The cost per amp hr is interesting. A 100 amp hr group 31 Battleborn will have about 90 usable amp hours. It takes 2 - 125 amp hour group 31 Lifeline AGMs to give similar usable amp hours if they are discharged to 40%. The retail price for the 2 Lifelines would be about $1800 or $500 more than the Battleborn. My shore power charger can cope with the lithium but I would need to protect the alternator so the price becomes about the same after the alternator protection is purchased, however I have access to the Lifeline batteries at a discount and 2 will run me about $1160 so about $400 less than one Battleborn with alternator protection. The numbers get more interesting because the charge cycles for the Battleborn using 90 amp hrs will be about 1000 to 1200. For the lifeline discharging to 40% will give about 500 to 750 cycles.
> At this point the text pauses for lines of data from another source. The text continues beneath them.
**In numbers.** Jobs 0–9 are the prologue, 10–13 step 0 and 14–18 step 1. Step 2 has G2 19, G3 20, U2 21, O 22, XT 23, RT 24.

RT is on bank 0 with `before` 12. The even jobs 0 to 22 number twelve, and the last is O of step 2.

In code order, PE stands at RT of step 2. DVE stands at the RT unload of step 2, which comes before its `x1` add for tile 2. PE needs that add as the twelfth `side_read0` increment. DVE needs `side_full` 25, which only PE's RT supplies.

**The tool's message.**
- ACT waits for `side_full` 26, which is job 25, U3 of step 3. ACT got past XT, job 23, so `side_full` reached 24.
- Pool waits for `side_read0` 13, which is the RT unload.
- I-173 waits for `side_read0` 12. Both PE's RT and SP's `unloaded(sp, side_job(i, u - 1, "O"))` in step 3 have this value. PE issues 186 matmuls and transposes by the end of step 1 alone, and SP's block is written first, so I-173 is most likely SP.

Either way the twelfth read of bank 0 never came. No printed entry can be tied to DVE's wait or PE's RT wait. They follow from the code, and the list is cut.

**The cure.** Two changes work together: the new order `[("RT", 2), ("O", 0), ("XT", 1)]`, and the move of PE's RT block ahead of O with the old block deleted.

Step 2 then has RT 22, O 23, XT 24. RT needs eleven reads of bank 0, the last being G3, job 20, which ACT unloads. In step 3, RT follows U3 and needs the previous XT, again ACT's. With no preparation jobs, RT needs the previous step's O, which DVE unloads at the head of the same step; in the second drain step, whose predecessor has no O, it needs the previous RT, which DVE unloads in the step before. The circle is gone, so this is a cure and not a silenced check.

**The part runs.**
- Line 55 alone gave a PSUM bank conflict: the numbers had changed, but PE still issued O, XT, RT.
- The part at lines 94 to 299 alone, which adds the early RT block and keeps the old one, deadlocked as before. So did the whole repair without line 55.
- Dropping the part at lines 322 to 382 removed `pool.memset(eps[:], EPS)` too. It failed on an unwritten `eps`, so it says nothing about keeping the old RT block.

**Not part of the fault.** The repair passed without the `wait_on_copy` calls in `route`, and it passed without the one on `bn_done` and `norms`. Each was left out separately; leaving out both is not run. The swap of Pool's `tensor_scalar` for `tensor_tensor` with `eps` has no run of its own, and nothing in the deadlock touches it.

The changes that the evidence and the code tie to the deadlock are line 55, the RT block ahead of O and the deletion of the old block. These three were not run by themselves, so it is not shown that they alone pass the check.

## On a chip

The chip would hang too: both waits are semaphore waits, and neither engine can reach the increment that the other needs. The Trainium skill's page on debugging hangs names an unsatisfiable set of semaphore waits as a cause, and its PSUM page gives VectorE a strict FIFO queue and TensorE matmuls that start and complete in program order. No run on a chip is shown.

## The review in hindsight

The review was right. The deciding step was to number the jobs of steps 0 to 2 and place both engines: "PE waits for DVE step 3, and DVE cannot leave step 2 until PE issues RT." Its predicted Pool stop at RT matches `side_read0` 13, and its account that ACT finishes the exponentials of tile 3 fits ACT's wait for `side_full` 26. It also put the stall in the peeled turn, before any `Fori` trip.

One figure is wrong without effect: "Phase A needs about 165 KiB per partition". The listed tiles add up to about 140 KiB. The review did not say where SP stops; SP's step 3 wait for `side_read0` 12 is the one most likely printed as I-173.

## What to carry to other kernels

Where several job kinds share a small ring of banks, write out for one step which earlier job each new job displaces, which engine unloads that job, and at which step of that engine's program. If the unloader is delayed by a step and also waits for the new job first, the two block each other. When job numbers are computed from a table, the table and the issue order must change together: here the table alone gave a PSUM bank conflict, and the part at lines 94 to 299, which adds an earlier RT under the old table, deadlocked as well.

It gets more complicated because I won’t always discharge either battery that deeply. Assume I deeply discharge the batteries 50 times a year (deep discharge almost every day on 8 weeks of cruising) that works out to about 10 years for the LIfeline and over 20 years for the Battleborn. I decided to go with another set of LIfelines in part because they are immediately available and it is a straight switch to install the new ones.

Mark Powers
La Reina 26C
Vancouver, B.C.

Mark; (and others)

Thank you all for the informative emails, and Mark for the latest email and the phone call earlier in the week.

Like anything, the more you dive into a topic, the more there is to learn. It makes life both interesting and frustrating at the same time.

Currently, I’ve got two Series 24 wet cells that I’ll pry the covers off and check the levels. They are floating at 12.64v to 12.66v; as they are relatively light they are here at home and do get the odd charge (Ernie, I know…). They seem to be doing well once stable at the 12.64-12.66 level. The previous owners did not overnight at anchor, mainly day-sailing, so crossing fingers.

I do understand electricity fairly well, it’s the battery technology that I’m very weak at. I’ve got an older copy of the ABYC electrical section, and it makes for easy and enjoyable reading. Yeah, I know, I’m a geek; nothing finer than skimming through a mint copy of “Transistors - Theory and Circuitry (K. J. Dean 1964)” to put one to sleep. :wink:

Still hoping for a call saying Cat’s Whiskers is ready for dipping her toes; hope it comes sooner than later.

JohnS. NS26 046, Kingston ON.

Batteries that are “light” are start batteries. Even the 6 v golf cart batteries weigh north of 60 lbs…

I have had excellent service from Trojan and Interstate. Costco sell excellent golf cart batteries as well.